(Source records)
--- --- ---
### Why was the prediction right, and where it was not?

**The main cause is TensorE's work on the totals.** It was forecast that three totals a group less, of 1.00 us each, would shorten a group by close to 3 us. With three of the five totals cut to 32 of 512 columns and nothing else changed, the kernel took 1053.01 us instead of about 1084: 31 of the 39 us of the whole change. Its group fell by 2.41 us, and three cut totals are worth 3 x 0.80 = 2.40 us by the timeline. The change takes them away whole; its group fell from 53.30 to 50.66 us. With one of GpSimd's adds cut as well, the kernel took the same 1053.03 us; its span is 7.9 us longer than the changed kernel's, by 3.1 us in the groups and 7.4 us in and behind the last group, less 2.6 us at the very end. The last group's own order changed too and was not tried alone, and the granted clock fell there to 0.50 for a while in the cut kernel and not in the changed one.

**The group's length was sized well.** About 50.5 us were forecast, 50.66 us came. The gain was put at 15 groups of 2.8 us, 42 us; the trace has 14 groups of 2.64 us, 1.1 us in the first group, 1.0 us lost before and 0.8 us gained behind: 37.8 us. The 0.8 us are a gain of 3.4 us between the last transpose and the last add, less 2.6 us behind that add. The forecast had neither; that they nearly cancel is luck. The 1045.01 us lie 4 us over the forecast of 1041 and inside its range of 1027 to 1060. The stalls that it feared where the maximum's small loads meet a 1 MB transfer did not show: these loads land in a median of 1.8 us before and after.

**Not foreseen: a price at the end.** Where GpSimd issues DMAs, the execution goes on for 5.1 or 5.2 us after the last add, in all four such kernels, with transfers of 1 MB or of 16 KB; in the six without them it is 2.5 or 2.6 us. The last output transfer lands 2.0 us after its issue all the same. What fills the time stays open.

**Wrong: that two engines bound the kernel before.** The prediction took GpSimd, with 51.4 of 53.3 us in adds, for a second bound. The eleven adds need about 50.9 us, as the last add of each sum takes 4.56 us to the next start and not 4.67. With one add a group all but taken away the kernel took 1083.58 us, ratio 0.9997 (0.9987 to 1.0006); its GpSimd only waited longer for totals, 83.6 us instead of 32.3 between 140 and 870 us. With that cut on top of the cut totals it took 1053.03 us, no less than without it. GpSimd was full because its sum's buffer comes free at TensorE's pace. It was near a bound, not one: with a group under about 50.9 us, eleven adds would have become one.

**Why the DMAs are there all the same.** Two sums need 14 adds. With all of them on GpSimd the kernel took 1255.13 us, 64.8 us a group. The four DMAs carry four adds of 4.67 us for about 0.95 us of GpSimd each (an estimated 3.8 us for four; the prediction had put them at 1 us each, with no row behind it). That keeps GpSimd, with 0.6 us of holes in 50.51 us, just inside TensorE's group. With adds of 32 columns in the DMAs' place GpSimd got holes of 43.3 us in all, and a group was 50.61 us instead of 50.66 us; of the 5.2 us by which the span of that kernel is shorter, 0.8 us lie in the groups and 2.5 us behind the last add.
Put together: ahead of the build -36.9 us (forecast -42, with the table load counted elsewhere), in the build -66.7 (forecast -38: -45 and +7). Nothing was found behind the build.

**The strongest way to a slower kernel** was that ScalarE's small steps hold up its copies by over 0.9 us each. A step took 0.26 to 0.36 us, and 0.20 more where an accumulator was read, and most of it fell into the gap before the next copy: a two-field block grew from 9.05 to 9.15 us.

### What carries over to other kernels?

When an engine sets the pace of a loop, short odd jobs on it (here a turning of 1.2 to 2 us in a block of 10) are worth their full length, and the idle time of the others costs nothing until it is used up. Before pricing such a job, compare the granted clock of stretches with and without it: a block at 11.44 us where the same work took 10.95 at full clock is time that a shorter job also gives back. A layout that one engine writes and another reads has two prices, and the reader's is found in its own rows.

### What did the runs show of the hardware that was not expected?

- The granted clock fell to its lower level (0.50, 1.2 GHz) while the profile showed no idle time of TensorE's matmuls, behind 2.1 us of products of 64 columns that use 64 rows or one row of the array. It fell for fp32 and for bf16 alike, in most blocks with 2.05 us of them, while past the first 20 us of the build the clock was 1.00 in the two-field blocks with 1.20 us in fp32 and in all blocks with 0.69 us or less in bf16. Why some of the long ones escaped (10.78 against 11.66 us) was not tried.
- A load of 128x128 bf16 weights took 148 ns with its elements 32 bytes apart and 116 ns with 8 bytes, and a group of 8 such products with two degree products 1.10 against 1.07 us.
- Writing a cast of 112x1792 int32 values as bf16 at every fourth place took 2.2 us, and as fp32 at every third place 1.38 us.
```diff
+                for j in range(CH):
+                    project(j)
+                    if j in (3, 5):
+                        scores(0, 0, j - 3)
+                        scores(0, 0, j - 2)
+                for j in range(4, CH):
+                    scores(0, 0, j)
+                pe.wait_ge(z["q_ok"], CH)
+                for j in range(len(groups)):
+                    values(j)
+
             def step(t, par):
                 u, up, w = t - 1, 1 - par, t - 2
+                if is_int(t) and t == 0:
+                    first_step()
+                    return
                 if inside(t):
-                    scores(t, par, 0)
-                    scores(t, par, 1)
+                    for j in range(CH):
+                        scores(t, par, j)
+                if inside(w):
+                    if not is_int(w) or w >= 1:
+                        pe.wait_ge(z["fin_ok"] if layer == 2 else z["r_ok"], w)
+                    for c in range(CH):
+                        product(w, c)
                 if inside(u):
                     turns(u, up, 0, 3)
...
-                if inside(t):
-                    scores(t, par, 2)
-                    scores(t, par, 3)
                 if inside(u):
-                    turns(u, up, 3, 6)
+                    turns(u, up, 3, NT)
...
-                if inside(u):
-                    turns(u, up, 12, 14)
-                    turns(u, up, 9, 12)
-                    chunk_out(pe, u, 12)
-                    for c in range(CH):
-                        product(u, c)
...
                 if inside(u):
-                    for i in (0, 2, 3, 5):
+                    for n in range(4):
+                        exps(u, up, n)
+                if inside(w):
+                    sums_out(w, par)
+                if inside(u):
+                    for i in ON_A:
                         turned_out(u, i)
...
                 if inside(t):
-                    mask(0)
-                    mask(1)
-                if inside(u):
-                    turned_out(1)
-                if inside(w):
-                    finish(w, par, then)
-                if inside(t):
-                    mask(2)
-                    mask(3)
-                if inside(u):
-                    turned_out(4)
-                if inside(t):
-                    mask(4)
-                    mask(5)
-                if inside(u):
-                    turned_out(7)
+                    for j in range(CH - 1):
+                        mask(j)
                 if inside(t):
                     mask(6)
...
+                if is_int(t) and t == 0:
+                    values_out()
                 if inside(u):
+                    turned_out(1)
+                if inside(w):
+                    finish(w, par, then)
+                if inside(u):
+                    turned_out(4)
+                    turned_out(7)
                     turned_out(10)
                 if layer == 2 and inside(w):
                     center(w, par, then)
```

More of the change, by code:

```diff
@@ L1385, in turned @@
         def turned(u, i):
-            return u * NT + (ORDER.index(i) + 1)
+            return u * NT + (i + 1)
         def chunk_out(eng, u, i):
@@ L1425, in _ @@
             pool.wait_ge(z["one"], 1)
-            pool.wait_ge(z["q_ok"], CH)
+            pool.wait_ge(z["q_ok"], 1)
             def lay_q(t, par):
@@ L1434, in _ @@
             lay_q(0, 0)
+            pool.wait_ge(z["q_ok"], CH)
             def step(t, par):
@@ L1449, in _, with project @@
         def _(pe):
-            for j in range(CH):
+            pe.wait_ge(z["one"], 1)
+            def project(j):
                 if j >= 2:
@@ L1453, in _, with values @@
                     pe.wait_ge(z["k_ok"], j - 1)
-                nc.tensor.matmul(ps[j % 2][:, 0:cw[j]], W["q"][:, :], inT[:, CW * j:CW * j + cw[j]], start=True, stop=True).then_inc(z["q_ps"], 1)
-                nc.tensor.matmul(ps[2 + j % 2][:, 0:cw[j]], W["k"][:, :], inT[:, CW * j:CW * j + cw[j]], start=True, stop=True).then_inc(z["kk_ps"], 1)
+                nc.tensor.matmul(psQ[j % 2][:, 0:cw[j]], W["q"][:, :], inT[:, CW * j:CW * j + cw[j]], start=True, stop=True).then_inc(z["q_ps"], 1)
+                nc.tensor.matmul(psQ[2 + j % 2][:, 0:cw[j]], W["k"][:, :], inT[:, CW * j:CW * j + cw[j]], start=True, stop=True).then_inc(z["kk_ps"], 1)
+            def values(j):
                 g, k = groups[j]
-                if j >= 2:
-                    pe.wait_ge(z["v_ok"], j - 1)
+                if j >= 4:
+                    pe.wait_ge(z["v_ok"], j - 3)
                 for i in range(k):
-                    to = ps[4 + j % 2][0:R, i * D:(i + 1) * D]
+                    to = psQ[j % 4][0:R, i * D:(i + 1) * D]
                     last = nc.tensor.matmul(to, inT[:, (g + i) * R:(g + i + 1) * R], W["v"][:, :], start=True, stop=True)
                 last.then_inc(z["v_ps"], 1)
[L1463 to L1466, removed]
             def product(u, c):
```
--- --- ---
◆ **Assignment**
In the data above, which lines have "pool"? Report each of them.

◆ **Solution to the problem**
             pool.wait_ge(z["one"], 1)
-            pool.wait_ge(z["q_ok"], CH)
+            pool.wait_ge(z["q_ok"], 1)
+            pool.wait_ge(z["q_ok"], CH)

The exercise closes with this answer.